Writer Rod Dreher observes “Everydayness is my problem.” In his book about his sister, The Little Way of Ruthie Leming, Dreher signals a growing sense of weariness with the cult of the extraordinary. Alternative is mainstream, extreme is common in a 24-hour news cycle. Now, every now and again, things have to be shaken up because the word of God, above all earthly powers challenges. It shakes things up. It keeps us from settling into our comfortable idolatries. And yet, whenever the word breaks things down, it is to build things up the right way, and building things up take time. That's why the 16th century movement led by the likes of Luther and Calvin was not called “the Revolution” but the Reformation.

Now, movements are usually youth driven, that's why they have so much vitality, whereas institutions are usually elder driven.
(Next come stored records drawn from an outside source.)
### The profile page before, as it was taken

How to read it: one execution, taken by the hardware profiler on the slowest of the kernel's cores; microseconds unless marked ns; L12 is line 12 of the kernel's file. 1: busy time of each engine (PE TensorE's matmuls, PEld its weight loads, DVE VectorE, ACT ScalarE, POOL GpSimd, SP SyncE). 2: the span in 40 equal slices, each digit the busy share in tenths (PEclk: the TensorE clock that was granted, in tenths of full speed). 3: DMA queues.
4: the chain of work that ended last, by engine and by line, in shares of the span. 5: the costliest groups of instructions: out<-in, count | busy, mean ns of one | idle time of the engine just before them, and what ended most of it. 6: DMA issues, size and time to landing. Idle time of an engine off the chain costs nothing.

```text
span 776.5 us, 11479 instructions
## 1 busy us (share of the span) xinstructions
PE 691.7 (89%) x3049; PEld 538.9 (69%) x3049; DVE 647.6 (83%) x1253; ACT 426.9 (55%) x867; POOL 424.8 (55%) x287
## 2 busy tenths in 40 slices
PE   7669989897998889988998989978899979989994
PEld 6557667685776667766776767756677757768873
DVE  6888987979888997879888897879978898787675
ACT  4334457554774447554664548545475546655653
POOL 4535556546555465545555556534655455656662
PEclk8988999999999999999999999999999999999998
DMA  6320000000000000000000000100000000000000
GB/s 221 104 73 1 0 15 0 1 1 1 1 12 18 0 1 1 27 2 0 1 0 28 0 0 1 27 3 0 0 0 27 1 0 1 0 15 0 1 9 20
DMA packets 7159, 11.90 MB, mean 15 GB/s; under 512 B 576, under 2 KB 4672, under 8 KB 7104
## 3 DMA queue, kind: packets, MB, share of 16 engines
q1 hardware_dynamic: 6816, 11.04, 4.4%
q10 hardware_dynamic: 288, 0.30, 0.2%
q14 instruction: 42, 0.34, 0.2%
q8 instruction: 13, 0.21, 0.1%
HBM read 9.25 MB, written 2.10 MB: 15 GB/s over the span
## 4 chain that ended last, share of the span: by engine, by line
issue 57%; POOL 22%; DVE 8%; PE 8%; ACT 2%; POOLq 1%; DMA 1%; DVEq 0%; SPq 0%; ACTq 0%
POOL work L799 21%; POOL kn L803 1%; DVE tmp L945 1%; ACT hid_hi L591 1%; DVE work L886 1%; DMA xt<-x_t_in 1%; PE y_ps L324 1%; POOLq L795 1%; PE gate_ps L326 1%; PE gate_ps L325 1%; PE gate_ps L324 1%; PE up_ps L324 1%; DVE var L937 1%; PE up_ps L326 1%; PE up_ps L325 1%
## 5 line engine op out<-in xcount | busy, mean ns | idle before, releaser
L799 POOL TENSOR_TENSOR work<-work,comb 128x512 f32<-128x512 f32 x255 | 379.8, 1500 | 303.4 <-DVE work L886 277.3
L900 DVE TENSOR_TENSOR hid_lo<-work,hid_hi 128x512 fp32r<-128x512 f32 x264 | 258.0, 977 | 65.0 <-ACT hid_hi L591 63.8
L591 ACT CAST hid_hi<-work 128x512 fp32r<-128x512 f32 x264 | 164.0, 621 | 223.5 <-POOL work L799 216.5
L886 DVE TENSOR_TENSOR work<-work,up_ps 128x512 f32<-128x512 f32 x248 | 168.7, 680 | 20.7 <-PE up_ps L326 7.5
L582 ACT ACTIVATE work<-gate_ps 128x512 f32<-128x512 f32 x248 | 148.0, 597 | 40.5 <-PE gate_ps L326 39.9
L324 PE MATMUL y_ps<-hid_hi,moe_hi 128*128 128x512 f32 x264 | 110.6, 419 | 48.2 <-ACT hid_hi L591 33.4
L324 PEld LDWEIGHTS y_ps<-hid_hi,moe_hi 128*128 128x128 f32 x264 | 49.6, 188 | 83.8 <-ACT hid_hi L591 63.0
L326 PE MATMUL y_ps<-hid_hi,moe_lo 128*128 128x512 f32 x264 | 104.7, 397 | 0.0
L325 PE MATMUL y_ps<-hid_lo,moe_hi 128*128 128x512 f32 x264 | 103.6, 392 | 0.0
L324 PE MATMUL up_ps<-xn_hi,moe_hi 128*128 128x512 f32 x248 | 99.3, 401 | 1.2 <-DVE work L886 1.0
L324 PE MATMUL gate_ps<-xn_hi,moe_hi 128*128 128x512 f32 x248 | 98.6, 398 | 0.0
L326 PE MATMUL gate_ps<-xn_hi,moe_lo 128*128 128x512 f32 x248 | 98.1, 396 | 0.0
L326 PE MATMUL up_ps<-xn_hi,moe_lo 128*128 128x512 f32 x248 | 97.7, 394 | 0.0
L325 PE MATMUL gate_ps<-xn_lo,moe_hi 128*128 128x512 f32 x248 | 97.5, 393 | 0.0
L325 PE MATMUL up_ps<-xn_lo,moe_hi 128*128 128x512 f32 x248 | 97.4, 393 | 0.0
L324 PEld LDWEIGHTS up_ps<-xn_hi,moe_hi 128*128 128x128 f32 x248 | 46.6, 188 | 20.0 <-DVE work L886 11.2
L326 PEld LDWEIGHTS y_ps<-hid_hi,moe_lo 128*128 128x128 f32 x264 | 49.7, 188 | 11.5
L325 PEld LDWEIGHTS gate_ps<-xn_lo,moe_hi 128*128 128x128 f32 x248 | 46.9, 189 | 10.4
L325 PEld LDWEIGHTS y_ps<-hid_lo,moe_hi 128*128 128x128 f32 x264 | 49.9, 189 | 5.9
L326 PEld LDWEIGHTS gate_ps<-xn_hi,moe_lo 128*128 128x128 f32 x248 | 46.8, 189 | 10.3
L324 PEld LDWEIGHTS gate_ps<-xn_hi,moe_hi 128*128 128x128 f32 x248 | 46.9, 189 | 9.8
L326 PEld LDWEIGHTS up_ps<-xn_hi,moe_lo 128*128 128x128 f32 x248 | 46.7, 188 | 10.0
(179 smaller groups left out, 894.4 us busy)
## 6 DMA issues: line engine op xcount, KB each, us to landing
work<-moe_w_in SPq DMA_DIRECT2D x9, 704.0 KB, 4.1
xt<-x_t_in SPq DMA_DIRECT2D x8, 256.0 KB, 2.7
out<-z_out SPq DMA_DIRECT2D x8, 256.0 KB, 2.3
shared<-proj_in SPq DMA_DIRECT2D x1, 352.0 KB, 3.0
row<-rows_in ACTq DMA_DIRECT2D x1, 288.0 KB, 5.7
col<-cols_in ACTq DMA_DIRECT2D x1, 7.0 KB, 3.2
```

And bringing these two things together as you know, especially those of you who are pastors, is one of the greatest opportunities and one of the greatest challenges in ministry. To fulfill Paul's exhortation in Ephesians 4:3, “Make every effort to preserve the bond of unity” and that means across the generations. The fathers aren't always right, as the writer to the Hebrews reminds us looking back at Israel's history. The fathers could be the generation in the wilderness that failed to enter the Promised Land, and it was the next generation that entered.
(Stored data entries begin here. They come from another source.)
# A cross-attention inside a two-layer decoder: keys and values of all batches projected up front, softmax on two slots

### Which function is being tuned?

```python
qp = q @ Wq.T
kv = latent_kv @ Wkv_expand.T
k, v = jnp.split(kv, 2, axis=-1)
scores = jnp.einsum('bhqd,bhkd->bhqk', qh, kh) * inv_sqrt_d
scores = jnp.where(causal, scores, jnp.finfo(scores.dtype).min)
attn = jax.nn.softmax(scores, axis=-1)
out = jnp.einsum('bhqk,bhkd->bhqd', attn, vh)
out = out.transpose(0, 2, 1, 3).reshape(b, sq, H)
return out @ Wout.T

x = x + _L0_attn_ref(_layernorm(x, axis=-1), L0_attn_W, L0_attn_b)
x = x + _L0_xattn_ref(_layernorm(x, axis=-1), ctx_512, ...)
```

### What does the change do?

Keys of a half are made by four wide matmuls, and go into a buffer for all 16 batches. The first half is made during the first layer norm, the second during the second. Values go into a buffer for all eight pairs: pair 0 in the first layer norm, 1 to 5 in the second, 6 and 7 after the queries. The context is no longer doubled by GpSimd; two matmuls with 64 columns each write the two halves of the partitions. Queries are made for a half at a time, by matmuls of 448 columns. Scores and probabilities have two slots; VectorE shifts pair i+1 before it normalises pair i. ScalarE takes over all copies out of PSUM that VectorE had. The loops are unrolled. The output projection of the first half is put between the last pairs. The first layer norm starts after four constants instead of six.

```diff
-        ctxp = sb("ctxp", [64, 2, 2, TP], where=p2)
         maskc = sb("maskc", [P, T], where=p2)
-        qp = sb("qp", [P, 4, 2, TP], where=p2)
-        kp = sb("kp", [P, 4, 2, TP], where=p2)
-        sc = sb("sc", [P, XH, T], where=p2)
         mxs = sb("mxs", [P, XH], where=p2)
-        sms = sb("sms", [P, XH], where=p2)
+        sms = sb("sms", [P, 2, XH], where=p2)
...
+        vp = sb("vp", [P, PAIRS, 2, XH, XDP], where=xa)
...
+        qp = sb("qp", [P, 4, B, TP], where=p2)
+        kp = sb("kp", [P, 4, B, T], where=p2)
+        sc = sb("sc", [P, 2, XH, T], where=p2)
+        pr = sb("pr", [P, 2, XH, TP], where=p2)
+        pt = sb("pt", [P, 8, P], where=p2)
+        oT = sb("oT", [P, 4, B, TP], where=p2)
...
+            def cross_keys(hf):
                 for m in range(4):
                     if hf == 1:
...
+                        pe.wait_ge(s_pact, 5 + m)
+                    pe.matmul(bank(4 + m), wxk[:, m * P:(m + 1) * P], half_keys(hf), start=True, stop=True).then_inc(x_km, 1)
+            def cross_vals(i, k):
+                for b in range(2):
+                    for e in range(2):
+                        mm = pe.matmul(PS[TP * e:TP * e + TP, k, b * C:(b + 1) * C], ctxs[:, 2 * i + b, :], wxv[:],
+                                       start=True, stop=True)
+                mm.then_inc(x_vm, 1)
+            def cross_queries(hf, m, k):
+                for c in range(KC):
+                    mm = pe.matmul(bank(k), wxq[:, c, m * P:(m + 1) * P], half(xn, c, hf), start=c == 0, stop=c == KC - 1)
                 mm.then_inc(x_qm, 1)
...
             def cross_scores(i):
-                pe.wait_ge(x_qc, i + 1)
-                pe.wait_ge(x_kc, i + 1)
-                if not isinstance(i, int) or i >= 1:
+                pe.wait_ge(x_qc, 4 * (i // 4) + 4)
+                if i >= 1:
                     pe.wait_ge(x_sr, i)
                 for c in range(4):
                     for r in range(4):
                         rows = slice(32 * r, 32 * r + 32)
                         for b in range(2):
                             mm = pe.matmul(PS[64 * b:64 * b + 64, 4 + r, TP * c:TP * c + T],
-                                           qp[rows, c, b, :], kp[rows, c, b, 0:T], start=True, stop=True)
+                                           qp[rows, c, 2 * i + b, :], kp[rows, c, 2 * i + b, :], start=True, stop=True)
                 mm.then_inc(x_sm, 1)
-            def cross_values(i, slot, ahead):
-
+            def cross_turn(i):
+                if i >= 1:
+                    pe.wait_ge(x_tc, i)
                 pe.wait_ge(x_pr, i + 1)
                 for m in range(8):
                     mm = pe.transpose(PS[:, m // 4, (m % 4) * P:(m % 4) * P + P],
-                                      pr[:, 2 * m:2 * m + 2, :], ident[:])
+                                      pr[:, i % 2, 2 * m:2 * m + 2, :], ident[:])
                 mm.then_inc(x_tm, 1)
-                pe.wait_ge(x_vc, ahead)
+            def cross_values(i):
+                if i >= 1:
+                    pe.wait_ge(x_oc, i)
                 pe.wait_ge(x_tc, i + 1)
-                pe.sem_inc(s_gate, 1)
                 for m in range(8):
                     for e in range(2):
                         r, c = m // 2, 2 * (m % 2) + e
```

So, also Paul encourages Timothy, “Don't let anyone despise you because of your youth.” But he doesn't say, “Because remember your charisma. Remember your entrepreneurial skill. Remember all of your personal charm and your gifts, or remember your education.” He says, “Remember what you were taught and by whom you were taught when your mother and your grandmother catechized you into faith. And remember what happened when the elders in the presbytery, the council of elders, laid their hands on you in your ordination.” Very ordinary things… He calls Timothy to look outside of himself to ordinary things that God has done to put his seal of approval on his ministry. Our culture celebrates the next big thing but the Bible celebrates God's faithfulness from generation to generation. Kind of tough when we've been sold whatever it is that we really think is valuable with the slogan, "This is not your father's Oldsmobile." Well this is our fathers and our mothers’ faith, spiritual fathers and mothers at least who have gone before us and the children who will come after.